**Task**
Print nothing except the lines of the listing below from the line with "self.n += 1" to the line with "assert n == STORES", each exactly as written, both ends included.

**Data excerpts**
##############################
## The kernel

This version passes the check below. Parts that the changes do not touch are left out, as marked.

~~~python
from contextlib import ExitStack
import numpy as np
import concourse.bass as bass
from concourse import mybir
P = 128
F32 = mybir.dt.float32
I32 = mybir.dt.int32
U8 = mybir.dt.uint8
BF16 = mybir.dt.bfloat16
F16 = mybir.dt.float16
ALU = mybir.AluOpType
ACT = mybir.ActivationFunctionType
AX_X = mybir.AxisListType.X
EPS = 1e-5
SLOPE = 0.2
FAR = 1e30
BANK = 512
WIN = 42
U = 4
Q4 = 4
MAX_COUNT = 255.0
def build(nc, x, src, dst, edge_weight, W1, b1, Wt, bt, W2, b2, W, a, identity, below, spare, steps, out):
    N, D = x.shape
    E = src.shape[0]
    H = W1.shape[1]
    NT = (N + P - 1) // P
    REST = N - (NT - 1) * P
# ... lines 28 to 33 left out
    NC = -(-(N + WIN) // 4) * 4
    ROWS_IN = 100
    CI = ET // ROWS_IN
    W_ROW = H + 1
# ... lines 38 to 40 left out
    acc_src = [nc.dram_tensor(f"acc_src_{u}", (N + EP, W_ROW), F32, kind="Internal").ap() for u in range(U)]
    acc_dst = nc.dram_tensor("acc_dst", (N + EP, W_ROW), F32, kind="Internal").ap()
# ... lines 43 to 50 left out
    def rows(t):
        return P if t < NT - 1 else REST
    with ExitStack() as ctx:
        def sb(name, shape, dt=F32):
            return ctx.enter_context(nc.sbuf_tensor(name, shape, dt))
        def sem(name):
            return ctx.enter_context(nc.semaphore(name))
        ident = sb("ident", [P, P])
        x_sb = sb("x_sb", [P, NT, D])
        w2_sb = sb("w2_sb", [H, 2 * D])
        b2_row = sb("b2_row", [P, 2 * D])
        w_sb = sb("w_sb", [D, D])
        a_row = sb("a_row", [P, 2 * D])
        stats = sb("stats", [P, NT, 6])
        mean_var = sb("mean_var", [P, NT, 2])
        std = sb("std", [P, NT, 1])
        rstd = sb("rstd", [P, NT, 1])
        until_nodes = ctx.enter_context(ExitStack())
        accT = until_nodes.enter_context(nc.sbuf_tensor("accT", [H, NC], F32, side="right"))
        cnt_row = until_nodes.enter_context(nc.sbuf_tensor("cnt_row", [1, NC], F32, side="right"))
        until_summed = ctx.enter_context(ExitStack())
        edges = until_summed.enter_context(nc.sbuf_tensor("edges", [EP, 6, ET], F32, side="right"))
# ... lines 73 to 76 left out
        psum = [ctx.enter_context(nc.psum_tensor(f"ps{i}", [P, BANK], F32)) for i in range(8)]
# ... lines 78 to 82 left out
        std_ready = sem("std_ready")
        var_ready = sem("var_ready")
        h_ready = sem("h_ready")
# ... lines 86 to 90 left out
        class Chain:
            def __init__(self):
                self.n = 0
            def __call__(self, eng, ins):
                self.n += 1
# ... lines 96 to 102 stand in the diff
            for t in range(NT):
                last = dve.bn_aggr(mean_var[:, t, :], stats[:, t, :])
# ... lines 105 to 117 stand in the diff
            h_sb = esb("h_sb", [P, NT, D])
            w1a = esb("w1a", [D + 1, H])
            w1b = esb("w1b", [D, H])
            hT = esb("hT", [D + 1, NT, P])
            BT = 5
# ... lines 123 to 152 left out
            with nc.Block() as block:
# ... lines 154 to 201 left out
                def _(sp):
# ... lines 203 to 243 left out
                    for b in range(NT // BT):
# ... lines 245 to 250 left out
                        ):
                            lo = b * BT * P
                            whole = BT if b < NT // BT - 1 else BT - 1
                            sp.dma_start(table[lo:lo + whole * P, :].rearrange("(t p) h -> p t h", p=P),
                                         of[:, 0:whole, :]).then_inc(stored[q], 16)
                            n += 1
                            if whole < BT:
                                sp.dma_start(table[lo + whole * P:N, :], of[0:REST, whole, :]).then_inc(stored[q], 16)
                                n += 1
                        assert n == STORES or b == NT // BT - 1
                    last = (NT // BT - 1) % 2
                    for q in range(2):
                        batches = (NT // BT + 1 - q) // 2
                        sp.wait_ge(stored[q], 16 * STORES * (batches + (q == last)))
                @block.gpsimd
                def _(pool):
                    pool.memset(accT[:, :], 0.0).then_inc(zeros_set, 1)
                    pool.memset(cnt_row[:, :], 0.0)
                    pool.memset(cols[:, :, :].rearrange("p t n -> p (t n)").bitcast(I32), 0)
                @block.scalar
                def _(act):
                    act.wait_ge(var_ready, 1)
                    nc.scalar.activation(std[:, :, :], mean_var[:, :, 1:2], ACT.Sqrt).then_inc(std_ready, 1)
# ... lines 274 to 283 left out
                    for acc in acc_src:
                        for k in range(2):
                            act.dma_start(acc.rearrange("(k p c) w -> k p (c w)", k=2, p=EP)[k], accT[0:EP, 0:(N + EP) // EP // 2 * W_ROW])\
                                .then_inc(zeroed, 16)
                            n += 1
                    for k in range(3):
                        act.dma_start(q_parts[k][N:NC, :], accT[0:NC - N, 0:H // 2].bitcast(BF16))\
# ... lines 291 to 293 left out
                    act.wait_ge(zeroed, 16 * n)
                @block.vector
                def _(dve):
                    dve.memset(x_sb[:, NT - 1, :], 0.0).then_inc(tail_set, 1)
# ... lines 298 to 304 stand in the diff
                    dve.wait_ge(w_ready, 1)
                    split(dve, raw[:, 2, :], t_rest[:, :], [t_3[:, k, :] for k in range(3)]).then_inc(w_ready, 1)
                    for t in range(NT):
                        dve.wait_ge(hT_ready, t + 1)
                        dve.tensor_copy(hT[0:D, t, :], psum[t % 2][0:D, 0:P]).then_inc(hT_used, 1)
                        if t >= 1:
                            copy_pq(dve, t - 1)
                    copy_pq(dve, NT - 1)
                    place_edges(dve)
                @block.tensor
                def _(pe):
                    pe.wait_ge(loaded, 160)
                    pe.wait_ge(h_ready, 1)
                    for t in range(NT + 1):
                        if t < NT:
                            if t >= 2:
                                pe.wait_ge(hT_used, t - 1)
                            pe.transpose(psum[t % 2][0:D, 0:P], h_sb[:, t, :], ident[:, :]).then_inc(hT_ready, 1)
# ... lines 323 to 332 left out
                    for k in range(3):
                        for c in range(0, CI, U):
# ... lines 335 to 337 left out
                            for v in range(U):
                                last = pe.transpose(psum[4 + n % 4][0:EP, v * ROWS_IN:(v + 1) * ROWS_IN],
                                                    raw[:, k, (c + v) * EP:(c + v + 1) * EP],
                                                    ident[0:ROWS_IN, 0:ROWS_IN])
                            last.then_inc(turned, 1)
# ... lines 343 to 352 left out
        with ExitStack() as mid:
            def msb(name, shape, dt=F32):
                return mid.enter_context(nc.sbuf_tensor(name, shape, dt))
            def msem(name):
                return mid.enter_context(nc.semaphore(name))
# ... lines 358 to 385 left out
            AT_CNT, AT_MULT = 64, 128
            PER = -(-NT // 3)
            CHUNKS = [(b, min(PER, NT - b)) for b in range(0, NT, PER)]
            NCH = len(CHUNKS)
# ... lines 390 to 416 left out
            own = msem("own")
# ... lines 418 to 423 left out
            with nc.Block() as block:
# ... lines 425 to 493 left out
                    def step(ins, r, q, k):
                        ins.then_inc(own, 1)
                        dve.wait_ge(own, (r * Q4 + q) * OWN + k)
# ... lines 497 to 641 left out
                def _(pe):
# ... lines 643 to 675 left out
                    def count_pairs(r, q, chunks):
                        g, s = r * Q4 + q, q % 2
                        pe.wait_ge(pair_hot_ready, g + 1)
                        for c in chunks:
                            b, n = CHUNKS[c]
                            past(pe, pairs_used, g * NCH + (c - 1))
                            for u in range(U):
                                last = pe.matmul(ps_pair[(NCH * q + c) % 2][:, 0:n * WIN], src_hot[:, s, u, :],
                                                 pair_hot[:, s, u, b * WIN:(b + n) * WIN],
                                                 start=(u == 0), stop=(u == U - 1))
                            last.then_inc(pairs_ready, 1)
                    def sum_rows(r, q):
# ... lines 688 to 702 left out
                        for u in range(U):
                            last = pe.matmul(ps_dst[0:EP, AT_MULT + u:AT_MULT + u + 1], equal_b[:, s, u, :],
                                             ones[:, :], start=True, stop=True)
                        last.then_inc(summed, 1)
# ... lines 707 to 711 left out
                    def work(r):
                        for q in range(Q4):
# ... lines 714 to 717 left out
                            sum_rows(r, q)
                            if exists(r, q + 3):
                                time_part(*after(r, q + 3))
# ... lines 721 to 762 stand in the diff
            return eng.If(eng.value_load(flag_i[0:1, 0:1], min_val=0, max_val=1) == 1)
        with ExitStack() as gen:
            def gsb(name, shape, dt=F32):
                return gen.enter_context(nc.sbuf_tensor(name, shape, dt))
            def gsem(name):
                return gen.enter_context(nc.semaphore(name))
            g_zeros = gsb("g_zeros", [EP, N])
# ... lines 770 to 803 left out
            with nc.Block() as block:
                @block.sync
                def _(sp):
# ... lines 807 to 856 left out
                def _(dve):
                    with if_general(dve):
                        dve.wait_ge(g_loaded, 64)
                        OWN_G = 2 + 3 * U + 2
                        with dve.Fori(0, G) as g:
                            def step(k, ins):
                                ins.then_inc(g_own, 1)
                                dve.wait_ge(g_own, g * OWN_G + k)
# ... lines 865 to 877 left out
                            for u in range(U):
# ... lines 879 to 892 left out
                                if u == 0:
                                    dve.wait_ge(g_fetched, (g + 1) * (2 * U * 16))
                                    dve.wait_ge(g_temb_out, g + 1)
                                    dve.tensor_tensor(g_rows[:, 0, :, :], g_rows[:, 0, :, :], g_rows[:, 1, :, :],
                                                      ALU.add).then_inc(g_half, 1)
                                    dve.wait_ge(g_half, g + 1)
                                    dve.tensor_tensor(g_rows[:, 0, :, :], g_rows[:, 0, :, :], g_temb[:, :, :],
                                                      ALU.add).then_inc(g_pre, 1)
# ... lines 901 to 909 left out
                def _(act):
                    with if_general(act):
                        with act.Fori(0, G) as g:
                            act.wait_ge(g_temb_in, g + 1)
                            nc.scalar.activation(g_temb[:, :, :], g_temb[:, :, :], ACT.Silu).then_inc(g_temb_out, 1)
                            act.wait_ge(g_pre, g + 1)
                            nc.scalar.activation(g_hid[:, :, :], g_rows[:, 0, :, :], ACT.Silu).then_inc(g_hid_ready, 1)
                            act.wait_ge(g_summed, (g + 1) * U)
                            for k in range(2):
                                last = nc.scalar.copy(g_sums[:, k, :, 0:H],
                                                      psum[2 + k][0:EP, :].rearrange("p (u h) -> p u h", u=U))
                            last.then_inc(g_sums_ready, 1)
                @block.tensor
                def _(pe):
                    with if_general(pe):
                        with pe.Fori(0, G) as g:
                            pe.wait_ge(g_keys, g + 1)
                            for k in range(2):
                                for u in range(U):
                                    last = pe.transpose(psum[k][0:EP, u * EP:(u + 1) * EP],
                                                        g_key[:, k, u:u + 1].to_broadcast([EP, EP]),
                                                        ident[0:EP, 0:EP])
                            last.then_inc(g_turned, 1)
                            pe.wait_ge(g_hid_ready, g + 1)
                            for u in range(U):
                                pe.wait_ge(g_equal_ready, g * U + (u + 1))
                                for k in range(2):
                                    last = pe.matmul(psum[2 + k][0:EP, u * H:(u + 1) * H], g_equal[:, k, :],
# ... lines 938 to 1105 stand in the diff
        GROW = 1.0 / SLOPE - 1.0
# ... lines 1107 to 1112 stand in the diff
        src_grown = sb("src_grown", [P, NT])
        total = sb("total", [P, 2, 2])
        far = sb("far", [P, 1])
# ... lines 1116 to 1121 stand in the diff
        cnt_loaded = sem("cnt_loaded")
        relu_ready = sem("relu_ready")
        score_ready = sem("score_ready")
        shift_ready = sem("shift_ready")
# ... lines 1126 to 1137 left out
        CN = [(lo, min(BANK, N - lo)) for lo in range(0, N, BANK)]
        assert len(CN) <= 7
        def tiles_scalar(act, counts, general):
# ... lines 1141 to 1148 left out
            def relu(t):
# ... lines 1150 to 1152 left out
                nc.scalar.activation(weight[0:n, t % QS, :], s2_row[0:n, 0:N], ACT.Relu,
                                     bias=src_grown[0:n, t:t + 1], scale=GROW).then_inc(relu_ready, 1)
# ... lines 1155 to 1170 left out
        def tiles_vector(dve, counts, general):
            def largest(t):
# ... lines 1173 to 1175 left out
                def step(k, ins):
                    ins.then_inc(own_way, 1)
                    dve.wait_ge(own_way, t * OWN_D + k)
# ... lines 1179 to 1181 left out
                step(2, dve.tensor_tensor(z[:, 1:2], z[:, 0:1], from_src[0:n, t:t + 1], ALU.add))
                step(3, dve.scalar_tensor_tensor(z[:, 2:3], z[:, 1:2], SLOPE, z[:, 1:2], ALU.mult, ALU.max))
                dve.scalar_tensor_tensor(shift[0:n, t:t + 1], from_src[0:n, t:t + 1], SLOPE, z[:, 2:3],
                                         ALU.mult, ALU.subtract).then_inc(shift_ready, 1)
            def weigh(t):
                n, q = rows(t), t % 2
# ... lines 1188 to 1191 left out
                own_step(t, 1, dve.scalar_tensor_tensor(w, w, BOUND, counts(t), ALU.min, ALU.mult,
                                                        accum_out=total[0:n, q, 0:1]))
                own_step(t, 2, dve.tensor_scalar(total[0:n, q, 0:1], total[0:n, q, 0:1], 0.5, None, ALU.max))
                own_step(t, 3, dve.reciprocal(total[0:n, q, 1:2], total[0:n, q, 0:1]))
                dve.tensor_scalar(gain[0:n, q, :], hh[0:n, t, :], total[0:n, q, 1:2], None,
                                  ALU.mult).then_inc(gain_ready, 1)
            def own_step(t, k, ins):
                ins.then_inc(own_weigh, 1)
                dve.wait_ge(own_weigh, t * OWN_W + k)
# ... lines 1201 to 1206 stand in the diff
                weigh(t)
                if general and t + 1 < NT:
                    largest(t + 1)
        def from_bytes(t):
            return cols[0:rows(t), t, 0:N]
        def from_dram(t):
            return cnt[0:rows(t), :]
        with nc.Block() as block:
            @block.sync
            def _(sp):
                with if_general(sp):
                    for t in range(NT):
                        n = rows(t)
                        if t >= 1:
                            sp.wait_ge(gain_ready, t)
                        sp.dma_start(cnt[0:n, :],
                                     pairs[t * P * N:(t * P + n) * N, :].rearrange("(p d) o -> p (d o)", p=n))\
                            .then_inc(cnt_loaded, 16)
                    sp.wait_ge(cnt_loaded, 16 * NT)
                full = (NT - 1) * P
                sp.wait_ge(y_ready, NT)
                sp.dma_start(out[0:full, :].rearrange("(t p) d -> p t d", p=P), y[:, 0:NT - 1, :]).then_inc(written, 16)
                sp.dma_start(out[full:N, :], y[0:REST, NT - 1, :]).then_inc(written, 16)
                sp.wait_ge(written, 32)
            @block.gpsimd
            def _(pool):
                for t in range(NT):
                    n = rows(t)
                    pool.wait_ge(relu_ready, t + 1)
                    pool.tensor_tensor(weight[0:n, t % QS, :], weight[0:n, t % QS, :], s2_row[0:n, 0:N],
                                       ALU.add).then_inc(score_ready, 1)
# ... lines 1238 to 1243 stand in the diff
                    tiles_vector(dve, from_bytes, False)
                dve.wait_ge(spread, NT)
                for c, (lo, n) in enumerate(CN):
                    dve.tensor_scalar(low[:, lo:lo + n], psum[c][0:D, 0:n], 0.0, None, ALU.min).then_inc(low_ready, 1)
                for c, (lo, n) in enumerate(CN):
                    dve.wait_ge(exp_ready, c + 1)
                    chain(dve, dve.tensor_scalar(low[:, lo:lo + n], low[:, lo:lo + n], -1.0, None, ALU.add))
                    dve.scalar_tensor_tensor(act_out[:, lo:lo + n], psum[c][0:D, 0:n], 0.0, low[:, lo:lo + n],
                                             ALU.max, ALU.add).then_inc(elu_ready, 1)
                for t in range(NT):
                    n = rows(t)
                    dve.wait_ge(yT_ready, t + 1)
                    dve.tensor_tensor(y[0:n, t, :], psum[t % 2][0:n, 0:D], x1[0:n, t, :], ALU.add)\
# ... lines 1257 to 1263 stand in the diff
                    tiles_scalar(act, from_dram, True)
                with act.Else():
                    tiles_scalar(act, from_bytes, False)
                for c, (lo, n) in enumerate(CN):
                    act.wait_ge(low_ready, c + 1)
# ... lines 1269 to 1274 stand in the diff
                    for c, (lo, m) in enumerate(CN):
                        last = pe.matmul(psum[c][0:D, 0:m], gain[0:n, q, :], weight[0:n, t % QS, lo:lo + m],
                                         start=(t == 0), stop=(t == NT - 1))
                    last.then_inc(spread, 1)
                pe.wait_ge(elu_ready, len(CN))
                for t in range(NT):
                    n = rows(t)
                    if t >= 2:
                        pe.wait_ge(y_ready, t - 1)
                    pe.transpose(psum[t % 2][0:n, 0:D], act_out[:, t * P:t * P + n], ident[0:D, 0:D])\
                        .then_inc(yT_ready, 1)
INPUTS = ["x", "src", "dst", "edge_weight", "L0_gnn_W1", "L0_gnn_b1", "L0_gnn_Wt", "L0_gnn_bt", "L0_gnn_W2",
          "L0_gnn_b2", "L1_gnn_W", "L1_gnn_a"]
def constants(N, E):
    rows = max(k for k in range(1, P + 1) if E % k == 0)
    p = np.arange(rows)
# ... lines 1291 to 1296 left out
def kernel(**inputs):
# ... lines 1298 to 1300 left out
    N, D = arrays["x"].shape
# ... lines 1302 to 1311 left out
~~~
##############################
**Written reply**
                self.n += 1
# ... lines 96 to 102 stand in the diff
            for t in range(NT):
                last = dve.bn_aggr(mean_var[:, t, :], stats[:, t, :])
# ... lines 105 to 117 stand in the diff
            h_sb = esb("h_sb", [P, NT, D])
            w1a = esb("w1a", [D + 1, H])
            w1b = esb("w1b", [D, H])
            hT = esb("hT", [D + 1, NT, P])
            BT = 5
# ... lines 123 to 152 left out
            with nc.Block() as block:
# ... lines 154 to 201 left out
                def _(sp):
# ... lines 203 to 243 left out
                    for b in range(NT // BT):
# ... lines 245 to 250 left out
                        ):
                            lo = b * BT * P
                            whole = BT if b < NT // BT - 1 else BT - 1
                            sp.dma_start(table[lo:lo + whole * P, :].rearrange("(t p) h -> p t h", p=P),
                                         of[:, 0:whole, :]).then_inc(stored[q], 16)
                            n += 1
                            if whole < BT:
                                sp.dma_start(table[lo + whole * P:N, :], of[0:REST, whole, :]).then_inc(stored[q], 16)
                                n += 1
                        assert n == STORES or b == NT // BT - 1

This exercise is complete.